Immunization of Rhesus monkeys with a conjugate vaccine IGN402 induces immune responses against carbohydrate and protein antigens, and cancer cells

Tumor-associated antigens resulting from aberrant glycosylation, such as the Sialyl-Tn carbohydrate antigen, are over-expressed or exposed on cancer cells and provide potential targets for cancer vaccination. However, as T-cell independent antigens carbohydrates are poorly immunogenic, and fail to induce memory.

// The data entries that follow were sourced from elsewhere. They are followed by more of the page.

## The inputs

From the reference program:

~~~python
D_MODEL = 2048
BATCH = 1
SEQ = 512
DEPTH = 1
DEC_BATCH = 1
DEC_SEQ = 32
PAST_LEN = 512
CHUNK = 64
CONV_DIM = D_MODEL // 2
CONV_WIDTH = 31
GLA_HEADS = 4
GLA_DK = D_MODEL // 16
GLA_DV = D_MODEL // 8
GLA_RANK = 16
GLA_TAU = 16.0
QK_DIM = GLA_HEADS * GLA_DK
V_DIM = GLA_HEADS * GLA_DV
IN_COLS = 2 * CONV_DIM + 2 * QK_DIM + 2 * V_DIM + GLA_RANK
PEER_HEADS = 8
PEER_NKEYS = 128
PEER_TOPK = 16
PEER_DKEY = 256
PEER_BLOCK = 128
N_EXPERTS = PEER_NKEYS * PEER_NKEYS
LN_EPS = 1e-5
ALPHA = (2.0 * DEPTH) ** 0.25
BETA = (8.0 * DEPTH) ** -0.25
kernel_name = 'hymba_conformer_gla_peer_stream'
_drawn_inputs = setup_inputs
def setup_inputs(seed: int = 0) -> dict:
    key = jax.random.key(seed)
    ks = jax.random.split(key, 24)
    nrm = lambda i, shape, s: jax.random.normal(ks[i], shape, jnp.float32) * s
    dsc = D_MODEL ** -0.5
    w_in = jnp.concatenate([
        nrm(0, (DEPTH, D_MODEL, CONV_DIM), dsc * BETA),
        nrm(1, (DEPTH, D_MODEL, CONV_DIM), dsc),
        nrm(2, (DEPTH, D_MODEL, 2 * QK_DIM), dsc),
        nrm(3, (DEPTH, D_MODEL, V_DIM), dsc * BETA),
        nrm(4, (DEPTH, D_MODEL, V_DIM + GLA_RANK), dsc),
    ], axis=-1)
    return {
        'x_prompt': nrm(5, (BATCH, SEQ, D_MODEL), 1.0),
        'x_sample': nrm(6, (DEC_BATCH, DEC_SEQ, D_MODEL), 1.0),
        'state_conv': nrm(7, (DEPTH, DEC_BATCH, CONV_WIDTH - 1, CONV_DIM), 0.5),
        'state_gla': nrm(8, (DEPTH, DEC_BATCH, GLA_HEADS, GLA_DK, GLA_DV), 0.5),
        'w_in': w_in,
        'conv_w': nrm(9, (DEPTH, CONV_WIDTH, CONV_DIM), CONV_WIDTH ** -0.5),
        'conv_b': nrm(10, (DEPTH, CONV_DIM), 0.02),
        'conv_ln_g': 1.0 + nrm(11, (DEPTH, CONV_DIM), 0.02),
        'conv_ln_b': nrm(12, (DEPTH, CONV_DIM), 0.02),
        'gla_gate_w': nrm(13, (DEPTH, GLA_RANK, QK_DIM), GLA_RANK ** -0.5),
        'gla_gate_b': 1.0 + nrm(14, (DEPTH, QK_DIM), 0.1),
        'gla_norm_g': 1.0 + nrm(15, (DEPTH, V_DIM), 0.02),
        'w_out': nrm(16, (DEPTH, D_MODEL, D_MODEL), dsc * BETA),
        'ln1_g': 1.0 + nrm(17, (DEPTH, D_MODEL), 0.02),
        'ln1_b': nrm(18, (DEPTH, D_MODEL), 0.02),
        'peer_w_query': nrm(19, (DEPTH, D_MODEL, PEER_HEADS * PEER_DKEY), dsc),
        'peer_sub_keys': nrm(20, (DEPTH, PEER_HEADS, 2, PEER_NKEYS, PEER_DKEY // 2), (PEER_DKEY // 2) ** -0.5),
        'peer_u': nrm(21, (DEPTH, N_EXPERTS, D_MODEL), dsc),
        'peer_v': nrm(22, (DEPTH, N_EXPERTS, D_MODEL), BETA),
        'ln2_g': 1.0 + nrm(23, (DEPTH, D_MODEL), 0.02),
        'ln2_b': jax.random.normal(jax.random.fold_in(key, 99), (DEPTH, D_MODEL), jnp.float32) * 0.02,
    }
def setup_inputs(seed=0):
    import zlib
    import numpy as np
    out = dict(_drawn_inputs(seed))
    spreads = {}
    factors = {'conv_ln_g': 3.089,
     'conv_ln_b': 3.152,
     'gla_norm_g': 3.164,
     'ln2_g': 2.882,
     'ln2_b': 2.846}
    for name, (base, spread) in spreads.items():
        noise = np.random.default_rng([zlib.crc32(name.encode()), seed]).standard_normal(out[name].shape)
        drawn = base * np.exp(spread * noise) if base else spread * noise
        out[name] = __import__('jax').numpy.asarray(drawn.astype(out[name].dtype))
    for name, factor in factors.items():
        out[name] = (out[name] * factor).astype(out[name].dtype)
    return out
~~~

In order to increase the immunogenicity we have coupled the Sialyl-Tn carbohydrate antigen to a highly immunogenic carrier molecule. The carrier molecule, the mAb17-1A antibody, provides additional antigens for vaccination. An immunogenic formulation of mAb17-1A-Sialyl-Tn conjugate on alhydrogel, IGN402, with or without additional adjuvants was tested in Rhesus monkeys for tolerability and immunogenicity.

A significant antibody response against the mAb17-1A antibody was found by ELISA. Furthermore, also a specific immune response against the Sialyl-Tn carbohydrate was induced, and immune sera showed binding reactivity to a variety of cancer cells.

Immunization in the presence of additional adjuvants, such as QS-21, strongly enhanced the immune response against the carbohydrate antigen, and importantly also resulted in the production of carbohydrate-specific IgG antibodies. The data indicate that carrier-induced T-cell help was sufficient for carbohydrate specific class switch induction.